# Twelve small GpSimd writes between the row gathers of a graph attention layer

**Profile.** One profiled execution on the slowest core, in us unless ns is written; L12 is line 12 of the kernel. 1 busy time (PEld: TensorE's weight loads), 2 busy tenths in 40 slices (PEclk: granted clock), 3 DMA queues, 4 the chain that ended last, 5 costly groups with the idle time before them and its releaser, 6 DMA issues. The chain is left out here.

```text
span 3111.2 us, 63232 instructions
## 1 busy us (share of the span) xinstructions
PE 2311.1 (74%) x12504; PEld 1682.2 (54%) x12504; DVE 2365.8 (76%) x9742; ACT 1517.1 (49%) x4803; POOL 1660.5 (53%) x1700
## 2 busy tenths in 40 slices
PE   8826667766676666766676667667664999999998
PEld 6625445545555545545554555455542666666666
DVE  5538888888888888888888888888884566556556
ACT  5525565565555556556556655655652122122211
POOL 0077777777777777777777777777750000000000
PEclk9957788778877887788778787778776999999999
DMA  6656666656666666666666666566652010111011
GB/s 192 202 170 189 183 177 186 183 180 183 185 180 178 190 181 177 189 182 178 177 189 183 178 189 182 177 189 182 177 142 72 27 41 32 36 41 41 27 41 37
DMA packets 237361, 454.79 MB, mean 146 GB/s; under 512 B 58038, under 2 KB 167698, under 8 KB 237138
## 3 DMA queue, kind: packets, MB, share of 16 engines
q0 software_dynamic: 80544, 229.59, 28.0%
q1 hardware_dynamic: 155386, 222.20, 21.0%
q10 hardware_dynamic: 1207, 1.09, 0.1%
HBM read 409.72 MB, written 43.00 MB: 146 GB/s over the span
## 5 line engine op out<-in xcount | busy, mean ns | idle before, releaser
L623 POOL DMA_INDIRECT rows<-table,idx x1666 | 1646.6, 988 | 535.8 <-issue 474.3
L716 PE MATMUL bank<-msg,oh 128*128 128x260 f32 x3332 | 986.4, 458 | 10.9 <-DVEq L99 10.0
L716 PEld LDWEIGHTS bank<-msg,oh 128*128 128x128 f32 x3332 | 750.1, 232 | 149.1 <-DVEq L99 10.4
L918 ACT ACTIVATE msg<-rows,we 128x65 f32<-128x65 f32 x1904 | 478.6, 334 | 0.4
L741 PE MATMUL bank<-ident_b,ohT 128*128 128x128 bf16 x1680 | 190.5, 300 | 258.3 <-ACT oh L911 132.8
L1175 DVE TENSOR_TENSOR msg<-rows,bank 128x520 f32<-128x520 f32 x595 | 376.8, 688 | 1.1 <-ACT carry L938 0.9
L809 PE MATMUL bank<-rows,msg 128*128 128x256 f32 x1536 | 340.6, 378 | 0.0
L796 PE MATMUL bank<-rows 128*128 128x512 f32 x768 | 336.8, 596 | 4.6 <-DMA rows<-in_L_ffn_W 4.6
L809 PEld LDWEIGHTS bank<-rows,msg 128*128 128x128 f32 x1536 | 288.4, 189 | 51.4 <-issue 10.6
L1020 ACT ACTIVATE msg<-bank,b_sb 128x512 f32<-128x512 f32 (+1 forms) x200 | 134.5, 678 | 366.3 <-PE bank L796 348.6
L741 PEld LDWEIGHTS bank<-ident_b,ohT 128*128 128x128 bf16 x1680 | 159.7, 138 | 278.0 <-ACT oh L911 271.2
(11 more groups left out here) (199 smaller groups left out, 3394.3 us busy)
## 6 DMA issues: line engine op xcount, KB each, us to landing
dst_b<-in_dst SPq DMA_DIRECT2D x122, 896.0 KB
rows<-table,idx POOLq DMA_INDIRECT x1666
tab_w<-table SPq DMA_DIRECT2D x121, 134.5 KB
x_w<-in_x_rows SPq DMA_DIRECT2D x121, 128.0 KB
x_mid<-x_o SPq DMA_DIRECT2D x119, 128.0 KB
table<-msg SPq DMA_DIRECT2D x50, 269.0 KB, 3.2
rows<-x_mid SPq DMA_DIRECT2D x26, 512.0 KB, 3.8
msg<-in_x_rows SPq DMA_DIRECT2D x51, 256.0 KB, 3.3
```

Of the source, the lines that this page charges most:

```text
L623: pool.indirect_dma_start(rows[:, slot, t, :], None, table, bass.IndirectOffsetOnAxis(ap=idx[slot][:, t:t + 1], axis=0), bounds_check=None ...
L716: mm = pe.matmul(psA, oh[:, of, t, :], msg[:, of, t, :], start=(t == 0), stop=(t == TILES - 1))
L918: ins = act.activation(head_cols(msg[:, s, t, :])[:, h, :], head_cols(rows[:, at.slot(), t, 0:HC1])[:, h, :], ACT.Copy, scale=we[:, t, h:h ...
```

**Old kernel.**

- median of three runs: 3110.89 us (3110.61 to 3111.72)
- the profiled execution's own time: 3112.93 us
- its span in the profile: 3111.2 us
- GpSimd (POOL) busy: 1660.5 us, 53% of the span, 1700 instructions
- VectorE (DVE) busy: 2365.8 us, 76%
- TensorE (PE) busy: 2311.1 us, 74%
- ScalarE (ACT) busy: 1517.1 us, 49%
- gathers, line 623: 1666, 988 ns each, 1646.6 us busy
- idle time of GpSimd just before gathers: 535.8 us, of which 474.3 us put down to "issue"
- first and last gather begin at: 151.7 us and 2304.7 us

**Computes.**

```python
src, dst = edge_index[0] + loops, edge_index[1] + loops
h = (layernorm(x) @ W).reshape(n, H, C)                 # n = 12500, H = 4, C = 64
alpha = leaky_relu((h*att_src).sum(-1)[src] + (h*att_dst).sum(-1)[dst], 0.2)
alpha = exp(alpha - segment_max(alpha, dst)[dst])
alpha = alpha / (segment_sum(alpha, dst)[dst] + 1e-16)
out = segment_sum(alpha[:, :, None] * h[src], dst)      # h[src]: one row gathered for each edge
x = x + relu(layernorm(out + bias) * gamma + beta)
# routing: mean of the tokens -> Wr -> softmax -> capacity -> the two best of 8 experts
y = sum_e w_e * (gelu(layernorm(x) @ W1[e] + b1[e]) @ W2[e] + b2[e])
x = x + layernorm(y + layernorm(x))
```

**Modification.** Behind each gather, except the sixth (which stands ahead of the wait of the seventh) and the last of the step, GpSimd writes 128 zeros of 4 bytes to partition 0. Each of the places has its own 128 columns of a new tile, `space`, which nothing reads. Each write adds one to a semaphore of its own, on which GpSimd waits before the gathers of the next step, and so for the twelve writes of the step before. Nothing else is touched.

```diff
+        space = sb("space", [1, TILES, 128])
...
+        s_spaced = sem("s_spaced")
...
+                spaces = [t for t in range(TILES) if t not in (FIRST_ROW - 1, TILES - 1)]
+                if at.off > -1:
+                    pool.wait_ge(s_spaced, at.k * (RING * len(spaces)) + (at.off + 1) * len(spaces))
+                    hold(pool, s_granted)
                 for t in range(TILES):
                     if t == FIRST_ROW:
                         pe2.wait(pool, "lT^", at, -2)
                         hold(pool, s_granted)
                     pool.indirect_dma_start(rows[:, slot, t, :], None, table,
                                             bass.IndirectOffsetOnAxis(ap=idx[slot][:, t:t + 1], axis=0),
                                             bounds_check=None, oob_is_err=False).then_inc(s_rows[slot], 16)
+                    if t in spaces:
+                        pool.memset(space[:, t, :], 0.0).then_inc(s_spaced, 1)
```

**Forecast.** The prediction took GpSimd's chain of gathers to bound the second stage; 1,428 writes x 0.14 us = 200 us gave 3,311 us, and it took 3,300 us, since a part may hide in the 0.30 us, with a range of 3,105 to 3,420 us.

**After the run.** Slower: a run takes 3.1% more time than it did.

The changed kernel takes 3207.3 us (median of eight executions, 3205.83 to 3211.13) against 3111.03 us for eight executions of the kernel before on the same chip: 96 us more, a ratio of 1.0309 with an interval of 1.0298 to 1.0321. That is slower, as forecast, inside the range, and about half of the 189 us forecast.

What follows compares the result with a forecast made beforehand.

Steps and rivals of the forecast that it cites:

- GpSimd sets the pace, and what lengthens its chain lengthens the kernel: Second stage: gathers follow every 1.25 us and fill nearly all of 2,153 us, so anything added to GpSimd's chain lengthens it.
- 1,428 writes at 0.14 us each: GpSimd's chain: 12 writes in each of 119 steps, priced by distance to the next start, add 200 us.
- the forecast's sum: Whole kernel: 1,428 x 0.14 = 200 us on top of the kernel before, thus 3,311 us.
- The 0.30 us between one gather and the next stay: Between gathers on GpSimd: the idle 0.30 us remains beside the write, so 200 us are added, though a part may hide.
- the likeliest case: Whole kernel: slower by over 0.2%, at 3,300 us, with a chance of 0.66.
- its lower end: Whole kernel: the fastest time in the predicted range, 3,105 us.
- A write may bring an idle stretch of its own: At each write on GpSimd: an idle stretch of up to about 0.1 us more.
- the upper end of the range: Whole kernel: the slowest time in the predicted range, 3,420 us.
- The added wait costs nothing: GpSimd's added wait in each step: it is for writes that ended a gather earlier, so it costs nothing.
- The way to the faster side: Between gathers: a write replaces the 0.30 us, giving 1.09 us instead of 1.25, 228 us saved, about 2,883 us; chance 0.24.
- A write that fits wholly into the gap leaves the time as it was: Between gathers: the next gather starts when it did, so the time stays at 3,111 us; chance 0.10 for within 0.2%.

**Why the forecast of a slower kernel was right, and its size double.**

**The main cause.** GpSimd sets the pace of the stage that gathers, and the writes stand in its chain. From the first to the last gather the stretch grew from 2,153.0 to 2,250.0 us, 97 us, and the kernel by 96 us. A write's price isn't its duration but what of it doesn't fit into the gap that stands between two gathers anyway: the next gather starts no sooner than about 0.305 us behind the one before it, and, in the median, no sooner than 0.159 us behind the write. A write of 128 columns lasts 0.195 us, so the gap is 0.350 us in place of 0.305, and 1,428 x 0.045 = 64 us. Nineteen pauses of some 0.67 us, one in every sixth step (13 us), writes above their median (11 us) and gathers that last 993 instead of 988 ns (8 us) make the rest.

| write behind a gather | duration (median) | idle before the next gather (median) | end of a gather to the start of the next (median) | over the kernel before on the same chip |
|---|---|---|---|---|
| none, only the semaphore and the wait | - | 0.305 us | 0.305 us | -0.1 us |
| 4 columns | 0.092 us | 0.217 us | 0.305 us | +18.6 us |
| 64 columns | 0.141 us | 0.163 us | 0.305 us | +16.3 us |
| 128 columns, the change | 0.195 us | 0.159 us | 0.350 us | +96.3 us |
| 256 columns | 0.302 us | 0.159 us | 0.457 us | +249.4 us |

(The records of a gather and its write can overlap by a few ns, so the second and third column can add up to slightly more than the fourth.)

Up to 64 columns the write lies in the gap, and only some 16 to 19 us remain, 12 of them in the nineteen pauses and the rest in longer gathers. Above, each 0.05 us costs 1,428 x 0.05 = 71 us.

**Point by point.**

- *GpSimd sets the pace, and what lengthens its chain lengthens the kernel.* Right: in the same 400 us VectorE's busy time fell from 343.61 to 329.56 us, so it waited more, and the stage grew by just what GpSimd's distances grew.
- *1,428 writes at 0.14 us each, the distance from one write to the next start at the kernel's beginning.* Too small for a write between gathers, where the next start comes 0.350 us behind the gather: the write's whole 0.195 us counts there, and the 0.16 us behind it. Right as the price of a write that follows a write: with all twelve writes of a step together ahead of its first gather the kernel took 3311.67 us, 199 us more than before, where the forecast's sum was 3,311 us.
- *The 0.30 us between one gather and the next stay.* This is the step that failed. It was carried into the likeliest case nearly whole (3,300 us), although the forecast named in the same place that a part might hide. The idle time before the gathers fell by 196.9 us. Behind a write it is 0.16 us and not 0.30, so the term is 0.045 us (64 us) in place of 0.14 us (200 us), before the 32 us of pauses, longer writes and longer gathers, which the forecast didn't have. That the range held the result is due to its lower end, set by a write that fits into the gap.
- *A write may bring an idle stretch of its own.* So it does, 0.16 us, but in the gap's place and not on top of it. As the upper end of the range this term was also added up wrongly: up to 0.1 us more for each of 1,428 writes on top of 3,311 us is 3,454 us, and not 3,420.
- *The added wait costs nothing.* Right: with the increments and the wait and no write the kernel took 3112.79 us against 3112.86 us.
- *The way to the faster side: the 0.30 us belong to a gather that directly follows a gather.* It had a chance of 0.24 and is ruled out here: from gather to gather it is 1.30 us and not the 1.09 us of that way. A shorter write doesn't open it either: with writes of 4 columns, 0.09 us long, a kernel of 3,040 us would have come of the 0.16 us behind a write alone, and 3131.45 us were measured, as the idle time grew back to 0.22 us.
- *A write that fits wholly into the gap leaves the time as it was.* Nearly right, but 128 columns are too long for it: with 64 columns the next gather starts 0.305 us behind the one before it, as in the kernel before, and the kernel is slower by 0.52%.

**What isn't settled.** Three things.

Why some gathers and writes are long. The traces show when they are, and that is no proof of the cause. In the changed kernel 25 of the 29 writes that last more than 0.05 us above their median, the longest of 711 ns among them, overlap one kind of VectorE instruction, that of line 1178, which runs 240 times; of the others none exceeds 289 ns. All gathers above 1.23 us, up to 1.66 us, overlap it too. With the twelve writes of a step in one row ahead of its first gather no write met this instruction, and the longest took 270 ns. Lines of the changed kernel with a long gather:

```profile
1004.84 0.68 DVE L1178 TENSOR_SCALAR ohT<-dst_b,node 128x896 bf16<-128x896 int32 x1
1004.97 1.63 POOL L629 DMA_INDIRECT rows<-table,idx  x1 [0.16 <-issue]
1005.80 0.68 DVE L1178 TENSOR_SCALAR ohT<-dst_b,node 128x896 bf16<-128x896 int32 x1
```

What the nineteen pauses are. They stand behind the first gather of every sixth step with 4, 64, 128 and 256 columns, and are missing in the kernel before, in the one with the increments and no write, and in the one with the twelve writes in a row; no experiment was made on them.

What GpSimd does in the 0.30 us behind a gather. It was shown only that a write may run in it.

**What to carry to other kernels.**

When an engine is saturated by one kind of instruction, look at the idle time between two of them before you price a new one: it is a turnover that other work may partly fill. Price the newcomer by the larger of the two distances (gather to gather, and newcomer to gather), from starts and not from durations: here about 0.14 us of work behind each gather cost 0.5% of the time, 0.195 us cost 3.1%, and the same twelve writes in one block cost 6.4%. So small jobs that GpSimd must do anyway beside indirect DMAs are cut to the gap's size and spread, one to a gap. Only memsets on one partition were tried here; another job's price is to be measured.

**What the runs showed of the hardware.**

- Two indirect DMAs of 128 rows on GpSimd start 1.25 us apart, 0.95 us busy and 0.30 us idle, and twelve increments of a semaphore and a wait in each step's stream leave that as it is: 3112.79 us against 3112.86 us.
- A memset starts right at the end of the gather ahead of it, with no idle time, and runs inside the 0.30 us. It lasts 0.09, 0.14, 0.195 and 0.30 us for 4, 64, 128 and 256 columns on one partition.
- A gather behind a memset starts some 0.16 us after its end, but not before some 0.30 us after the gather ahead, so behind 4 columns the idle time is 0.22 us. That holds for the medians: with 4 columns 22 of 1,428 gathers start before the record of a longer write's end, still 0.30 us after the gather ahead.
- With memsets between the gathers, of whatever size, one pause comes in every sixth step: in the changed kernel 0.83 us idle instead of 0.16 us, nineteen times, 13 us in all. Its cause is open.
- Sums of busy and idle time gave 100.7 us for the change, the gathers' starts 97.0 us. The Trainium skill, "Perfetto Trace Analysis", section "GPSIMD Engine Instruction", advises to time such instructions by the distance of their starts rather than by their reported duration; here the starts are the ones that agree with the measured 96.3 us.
************
* **Problem description**:
Copy out each line from the listing that contains the string "IndirectOffsetOnAxis".

* **Response**:
L623: pool.indirect_dma_start(rows[:, slot, t, :], None, table, bass.IndirectOffsetOnAxis(ap=idx[slot][:, t:t + 1], axis=0), bounds_check=None ...
                                             bass.IndirectOffsetOnAxis(ap=idx[slot][:, t:t + 1], axis=0),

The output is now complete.